SF Giants Announce Organic Vegetable Garden for AT&T Park

SF Giants Announce Organic Vegetable Garden for AT&T Park

The Arizona Diamondbacks have a hot tub, the Kansas City Royals have a waterfall, and soon the San Francisco Giants will have in their centerfield an organic vegetable garden. According to The San Francisco Chronicle, the “ambitious project, dubbed the Giants Garden, calls for a 3,000-square-foot organic garden to be planted behind the center-field wall, a space between the left- and right-field bleachers that is now mostly concrete and the area where replacement sod is grown.” 

Buzz about the organic stadium garden has even reached 1600 Pennsylvania Avenue. President Barack Obama, whose first lady Michelle has made famous her own “White House Kitchen Garden,” commented on the project during the Giants’ recent 2012 World Series victory visit to the White House. 

“With rows of kale and strawberries and eggplant, the Giants are going to help encourage local youth to eat healthy–even at the ballpark,” said Obama. 

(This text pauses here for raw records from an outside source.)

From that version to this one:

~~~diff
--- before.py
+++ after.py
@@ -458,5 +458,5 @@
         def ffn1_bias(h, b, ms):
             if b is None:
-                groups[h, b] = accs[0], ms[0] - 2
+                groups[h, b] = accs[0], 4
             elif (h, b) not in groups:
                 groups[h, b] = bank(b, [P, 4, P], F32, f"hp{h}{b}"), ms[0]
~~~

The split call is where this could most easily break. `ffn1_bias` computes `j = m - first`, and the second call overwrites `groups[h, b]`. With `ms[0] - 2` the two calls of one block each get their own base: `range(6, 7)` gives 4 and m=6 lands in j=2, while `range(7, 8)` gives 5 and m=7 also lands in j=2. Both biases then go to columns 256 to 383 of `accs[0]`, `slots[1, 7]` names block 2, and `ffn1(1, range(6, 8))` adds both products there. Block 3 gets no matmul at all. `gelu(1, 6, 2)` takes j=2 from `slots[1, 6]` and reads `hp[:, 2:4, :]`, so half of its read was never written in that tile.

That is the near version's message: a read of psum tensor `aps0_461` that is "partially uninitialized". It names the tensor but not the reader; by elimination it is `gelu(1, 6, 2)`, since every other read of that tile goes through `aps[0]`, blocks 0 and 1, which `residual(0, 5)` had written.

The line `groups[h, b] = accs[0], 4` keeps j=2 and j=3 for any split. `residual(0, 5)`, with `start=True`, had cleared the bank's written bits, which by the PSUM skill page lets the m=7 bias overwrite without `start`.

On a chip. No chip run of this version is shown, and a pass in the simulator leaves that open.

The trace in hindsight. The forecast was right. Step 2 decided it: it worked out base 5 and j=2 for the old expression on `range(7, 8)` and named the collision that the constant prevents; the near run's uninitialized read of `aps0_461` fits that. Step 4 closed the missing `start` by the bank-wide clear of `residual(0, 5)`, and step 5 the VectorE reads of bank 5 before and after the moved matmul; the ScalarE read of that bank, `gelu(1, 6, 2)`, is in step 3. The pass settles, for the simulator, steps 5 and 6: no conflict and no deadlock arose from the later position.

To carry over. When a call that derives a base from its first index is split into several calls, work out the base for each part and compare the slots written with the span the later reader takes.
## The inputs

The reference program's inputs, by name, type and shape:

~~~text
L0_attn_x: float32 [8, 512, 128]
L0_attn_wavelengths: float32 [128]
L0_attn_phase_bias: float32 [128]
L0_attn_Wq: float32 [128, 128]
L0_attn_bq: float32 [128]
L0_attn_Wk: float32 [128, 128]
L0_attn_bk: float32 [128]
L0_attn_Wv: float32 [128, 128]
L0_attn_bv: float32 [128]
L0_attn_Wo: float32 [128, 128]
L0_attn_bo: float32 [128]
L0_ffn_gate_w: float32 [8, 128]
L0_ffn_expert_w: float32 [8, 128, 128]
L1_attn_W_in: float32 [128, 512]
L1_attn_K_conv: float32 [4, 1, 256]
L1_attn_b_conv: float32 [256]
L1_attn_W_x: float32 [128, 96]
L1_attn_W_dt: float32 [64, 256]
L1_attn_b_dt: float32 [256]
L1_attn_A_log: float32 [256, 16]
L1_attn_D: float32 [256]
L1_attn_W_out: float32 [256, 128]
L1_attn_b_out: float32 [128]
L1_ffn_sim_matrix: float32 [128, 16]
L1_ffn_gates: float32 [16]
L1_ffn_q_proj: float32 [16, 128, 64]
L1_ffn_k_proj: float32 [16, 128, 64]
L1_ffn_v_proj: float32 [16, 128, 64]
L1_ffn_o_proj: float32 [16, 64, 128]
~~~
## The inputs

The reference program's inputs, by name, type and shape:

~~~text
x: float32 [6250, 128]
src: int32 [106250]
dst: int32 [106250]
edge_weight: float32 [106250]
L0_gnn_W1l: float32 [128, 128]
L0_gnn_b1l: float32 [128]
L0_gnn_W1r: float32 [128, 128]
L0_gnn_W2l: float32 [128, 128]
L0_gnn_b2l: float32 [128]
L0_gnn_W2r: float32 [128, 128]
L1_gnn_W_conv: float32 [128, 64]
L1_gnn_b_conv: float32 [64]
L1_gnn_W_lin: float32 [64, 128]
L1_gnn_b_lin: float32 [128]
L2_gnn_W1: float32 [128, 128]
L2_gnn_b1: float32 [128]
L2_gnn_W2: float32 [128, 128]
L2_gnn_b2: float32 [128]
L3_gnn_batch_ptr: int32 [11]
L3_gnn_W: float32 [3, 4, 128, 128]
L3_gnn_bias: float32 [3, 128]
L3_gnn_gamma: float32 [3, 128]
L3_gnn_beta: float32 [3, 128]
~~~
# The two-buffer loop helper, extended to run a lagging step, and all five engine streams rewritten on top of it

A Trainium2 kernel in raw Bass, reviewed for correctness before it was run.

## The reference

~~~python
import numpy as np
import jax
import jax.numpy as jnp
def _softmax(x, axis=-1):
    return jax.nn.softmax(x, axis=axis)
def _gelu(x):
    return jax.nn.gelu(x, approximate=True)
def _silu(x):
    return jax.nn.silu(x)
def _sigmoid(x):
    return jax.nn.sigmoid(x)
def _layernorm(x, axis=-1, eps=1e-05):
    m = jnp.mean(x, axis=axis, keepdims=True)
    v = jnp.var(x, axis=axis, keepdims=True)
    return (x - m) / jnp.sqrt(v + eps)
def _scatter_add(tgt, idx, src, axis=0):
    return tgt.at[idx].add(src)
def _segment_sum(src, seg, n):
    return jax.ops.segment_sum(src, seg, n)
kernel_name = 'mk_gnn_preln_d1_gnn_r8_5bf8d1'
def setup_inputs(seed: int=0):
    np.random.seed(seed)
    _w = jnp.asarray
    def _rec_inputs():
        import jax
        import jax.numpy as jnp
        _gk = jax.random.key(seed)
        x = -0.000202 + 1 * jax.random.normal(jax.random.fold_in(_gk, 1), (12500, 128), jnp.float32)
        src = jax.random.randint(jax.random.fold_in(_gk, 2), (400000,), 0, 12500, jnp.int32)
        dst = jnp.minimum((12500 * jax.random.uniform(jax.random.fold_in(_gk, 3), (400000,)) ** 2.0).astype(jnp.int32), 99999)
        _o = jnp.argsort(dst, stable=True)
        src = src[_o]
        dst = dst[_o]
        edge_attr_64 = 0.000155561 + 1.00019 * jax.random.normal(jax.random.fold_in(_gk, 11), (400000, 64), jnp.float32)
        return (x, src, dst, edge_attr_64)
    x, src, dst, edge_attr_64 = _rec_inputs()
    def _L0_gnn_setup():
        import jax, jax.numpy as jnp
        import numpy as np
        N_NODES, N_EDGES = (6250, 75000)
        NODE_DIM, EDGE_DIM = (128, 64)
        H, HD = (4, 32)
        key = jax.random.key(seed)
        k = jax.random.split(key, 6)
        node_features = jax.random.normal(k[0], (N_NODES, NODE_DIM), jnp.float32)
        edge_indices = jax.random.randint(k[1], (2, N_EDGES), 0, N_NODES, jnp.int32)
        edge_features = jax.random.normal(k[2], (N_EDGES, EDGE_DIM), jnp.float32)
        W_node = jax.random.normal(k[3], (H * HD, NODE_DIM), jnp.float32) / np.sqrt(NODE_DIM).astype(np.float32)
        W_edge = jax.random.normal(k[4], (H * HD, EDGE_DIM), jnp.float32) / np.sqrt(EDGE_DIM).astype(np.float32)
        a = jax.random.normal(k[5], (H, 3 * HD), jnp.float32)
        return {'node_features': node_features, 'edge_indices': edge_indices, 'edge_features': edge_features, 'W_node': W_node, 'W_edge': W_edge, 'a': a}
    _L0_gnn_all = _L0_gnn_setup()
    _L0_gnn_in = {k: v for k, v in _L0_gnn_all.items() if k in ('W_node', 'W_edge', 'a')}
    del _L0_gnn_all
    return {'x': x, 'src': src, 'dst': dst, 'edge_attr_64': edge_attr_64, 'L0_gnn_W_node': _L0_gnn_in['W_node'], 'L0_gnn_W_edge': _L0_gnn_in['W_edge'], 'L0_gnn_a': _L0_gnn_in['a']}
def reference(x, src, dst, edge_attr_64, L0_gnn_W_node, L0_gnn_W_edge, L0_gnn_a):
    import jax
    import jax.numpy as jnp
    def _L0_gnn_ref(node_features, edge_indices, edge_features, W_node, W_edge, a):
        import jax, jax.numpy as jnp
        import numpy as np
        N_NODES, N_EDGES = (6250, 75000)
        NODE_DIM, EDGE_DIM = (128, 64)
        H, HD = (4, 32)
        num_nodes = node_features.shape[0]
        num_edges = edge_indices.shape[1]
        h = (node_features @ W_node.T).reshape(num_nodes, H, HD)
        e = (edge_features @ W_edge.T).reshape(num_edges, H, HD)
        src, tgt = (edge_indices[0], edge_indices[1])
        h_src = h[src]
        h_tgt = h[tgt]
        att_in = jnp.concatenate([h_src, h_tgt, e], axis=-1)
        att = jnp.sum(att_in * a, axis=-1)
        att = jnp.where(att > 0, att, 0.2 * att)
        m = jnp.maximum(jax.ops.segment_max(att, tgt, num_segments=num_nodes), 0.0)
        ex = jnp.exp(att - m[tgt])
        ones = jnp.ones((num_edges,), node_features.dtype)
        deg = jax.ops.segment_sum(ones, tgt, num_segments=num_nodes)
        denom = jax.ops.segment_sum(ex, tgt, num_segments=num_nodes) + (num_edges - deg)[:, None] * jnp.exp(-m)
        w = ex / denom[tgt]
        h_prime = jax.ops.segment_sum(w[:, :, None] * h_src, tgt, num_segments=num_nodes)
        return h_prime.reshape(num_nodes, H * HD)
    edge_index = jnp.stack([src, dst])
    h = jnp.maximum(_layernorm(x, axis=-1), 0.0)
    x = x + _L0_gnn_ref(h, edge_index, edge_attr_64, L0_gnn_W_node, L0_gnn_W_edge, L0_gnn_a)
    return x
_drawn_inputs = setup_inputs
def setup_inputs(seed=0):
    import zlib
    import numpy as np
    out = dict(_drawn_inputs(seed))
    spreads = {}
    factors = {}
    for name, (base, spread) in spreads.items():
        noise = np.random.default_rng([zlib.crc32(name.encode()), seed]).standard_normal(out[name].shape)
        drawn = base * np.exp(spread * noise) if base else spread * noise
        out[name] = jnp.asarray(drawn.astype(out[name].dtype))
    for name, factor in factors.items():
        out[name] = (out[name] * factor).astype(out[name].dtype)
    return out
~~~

The president’s remarks, however, did come with a side of caution: 

“I should add, even Michelle would say it’s okay to have a hotdog once in a while, though. I don’t want everybody to get carried away and think they have to have kale every time they go to the ballpark.” 

As The San Francisco Chronicle details, the garden, a “partnership between the Giants and Bon Appetit Management Co.,” will be the “first such facility at any professional sports venue.” Ostensibly, the garden will be “used to supply food for the park’s catering operations,” but it also will serve as “an open-air restaurant and [a] community classroom.” 

“We really wanted to be able to do something that is not just very San Francisco, but a part of today’s world,” said Giants president and CEO, Larry Baer.

“Giants Garden” is scheduled for debut on Opening Day 2015.   

In the meantime, let’s only hope the union representing AT&T Park concession workers and management successfully agree on a new contract before next spring. The arugula, brocolini, and Persian cucumbers, as MLB fans soon may learn, are not going to serve themselves.